ACTIVITY – In the data below, find every line with the word "zeros" and copy it out.

*** INFORMATION PROVIDED Section Begins ***

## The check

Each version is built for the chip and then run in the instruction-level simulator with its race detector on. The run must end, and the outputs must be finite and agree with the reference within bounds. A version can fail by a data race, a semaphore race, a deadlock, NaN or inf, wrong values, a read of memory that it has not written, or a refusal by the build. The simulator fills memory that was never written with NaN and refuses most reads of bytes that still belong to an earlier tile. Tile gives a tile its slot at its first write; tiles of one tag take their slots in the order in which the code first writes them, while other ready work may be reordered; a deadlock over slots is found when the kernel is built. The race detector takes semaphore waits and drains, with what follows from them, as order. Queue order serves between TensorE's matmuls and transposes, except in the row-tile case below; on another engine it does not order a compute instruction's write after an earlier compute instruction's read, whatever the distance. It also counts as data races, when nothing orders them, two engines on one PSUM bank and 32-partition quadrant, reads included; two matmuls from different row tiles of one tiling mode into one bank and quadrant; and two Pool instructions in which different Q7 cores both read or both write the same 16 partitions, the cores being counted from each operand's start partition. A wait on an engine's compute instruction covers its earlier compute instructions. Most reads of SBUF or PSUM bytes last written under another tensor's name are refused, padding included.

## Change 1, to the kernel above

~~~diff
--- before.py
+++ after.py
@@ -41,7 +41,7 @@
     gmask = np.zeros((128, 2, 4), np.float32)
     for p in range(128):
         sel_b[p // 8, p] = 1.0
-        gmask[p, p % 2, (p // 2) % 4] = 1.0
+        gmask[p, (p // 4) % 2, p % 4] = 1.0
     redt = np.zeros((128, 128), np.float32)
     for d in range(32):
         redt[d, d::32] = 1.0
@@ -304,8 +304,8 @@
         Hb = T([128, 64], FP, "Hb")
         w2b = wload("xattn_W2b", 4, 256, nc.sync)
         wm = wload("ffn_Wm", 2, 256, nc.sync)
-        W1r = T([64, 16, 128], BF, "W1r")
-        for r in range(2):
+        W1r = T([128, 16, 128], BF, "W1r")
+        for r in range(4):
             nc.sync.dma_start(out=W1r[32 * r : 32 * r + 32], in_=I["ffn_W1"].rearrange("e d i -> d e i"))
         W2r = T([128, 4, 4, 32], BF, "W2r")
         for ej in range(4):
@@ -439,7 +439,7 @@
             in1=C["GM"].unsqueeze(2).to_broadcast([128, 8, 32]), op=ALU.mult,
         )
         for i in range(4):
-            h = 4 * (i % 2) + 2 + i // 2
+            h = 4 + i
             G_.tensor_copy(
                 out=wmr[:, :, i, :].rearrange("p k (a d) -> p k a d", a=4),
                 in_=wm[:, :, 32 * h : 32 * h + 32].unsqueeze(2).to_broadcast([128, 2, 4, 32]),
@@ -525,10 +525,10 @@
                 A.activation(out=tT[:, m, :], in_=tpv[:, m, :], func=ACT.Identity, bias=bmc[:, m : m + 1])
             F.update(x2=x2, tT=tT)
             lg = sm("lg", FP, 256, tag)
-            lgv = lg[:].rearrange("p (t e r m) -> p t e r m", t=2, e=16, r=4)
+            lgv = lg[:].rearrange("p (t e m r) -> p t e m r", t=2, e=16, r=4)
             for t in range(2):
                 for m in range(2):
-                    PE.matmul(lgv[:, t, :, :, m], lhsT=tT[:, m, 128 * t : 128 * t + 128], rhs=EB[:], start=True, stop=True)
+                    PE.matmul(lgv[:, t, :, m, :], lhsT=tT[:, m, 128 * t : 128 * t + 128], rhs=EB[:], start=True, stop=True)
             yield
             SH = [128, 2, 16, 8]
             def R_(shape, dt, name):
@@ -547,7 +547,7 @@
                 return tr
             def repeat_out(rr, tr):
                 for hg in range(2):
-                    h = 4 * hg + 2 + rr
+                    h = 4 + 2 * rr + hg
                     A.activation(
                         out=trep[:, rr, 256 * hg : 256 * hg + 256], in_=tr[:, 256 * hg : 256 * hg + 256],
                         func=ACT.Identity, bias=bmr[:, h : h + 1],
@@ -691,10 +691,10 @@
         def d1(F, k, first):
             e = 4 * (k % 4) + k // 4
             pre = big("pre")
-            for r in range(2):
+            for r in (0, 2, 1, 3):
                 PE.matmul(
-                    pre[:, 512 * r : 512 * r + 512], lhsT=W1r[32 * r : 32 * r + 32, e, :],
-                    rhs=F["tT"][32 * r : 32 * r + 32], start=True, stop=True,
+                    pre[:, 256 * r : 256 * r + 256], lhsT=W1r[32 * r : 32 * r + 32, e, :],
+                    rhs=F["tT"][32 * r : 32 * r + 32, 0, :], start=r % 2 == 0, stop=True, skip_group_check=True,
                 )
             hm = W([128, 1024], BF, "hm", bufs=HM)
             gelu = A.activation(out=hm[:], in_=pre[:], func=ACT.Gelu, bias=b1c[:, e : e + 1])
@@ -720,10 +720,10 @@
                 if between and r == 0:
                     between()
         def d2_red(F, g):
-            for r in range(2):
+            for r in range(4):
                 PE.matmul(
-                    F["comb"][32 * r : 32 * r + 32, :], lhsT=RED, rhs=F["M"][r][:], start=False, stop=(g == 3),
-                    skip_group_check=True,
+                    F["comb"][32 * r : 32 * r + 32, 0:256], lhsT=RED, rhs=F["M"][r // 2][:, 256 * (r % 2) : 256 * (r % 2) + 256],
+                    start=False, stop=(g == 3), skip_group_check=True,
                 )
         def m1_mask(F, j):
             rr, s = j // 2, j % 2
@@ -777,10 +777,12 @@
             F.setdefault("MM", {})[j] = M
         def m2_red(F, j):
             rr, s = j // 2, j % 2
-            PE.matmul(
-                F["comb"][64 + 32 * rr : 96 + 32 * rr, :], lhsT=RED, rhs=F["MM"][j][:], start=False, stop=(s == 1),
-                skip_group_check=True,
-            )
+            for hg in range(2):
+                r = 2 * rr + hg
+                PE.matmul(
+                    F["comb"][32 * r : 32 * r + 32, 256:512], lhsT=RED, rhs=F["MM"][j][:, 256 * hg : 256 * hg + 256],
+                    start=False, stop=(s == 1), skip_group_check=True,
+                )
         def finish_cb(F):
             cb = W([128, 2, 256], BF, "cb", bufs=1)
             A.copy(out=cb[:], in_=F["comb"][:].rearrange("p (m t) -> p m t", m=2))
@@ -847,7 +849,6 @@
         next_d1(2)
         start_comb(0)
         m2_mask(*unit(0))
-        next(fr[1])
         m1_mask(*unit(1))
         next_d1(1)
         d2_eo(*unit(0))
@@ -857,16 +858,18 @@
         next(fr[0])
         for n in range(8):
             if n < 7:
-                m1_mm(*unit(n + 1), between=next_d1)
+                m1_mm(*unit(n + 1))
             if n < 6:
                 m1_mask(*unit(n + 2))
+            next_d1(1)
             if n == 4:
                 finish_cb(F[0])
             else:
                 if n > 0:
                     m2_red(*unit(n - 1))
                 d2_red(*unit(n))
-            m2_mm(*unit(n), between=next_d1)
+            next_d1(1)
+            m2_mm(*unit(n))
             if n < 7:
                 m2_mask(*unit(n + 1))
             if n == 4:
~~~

*** INFORMATION PROVIDED Section Ends ***

RESPONSE BELOW –
     gmask = np.zeros((128, 2, 4), np.float32)
     redt = np.zeros((128, 128), np.float32)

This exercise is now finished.